* _YOUR ASSIGNMENT_
From the first line to the last, write out the records exactly.

-- SUPPLIED DATA follows --

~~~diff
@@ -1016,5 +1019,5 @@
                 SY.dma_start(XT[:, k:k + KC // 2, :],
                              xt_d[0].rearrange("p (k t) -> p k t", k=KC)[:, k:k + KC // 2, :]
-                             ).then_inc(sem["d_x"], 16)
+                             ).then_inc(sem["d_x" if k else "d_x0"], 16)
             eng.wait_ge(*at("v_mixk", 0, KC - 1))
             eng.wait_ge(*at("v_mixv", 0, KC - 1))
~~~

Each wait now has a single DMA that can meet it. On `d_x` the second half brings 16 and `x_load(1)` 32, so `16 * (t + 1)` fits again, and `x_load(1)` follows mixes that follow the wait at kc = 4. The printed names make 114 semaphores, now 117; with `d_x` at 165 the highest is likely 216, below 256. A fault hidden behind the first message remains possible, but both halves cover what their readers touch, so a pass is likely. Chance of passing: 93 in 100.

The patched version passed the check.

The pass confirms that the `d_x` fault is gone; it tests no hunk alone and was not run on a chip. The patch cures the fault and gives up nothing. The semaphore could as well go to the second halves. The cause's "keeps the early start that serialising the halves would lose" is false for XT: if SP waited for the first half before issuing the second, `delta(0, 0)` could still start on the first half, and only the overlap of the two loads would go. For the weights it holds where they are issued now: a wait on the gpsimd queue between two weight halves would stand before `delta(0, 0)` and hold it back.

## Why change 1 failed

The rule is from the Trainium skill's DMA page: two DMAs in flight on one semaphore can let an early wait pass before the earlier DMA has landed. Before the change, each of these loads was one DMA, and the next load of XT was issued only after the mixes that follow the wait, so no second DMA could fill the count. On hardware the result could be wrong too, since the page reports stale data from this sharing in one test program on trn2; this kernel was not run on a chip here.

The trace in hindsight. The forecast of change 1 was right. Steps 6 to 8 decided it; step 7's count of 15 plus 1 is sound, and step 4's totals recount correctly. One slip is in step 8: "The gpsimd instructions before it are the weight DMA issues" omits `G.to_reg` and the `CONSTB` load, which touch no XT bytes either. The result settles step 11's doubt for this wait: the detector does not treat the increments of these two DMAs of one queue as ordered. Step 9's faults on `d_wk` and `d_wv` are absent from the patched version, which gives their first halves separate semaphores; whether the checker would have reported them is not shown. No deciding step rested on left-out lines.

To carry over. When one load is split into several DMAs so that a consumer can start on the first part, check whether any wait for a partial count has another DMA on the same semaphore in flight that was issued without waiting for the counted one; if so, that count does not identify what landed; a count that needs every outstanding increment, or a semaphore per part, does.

-- SUPPLIED DATA concluded --

* _ANSWER BELOW_
~~~diff
@@ -1016,5 +1019,5 @@
                 SY.dma_start(XT[:, k:k + KC // 2, :],
                              xt_d[0].rearrange("p (k t) -> p k t", k=KC)[:, k:k + KC // 2, :]
-                             ).then_inc(sem["d_x"], 16)
+                             ).then_inc(sem["d_x" if k else "d_x0"], 16)
             eng.wait_ge(*at("v_mixk", 0, KC - 1))
             eng.wait_ge(*at("v_mixv", 0, KC - 1))
~~~

Each wait now has a single DMA that can meet it. On `d_x` the second half brings 16 and `x_load(1)` 32, so `16 * (t + 1)` fits again, and `x_load(1)` follows mixes that follow the wait at kc = 4. The printed names make 114 semaphores, now 117; with `d_x` at 165 the highest is likely 216, below 256. A fault hidden behind the first message remains possible, but both halves cover what their readers touch, so a pass is likely. Chance of passing: 93 in 100.

The patched version passed the check.

The pass confirms that the `d_x` fault is gone; it tests no hunk alone and was not run on a chip. The patch cures the fault and gives up nothing. The semaphore could as well go to the second halves. The cause's "keeps the early start that serialising the halves would lose" is false for XT: if SP waited for the first half before issuing the second, `delta(0, 0)` could still start on the first half, and only the overlap of the two loads would go. For the weights it holds where they are issued now: a wait on the gpsimd queue between two weight halves would stand before `delta(0, 0)` and hold it back.

## Why change 1 failed

The rule is from the Trainium skill's DMA page: two DMAs in flight on one semaphore can let an early wait pass before the earlier DMA has landed. Before the change, each of these loads was one DMA, and the next load of XT was issued only after the mixes that follow the wait, so no second DMA could fill the count. On hardware the result could be wrong too, since the page reports stale data from this sharing in one test program on trn2; this kernel was not run on a chip here.

The trace in hindsight. The forecast of change 1 was right. Steps 6 to 8 decided it; step 7's count of 15 plus 1 is sound, and step 4's totals recount correctly. One slip is in step 8: "The gpsimd instructions before it are the weight DMA issues" omits `G.to_reg` and the `CONSTB` load, which touch no XT bytes either. The result settles step 11's doubt for this wait: the detector does not treat the increments of these two DMAs of one queue as ordered. Step 9's faults on `d_wk` and `d_wv` are absent from the patched version, which gives their first halves separate semaphores; whether the checker would have reported them is not shown. No deciding step rested on left-out lines.

To carry over. When one load is split into several DMAs so that a consumer can start on the first part, check whether any wait for a partial count has another DMA on the same semaphore in flight that was issued without waiting for the counted one; if so, that count does not identify what landed; a count that needs every outstanding increment, or a semaphore per part, does.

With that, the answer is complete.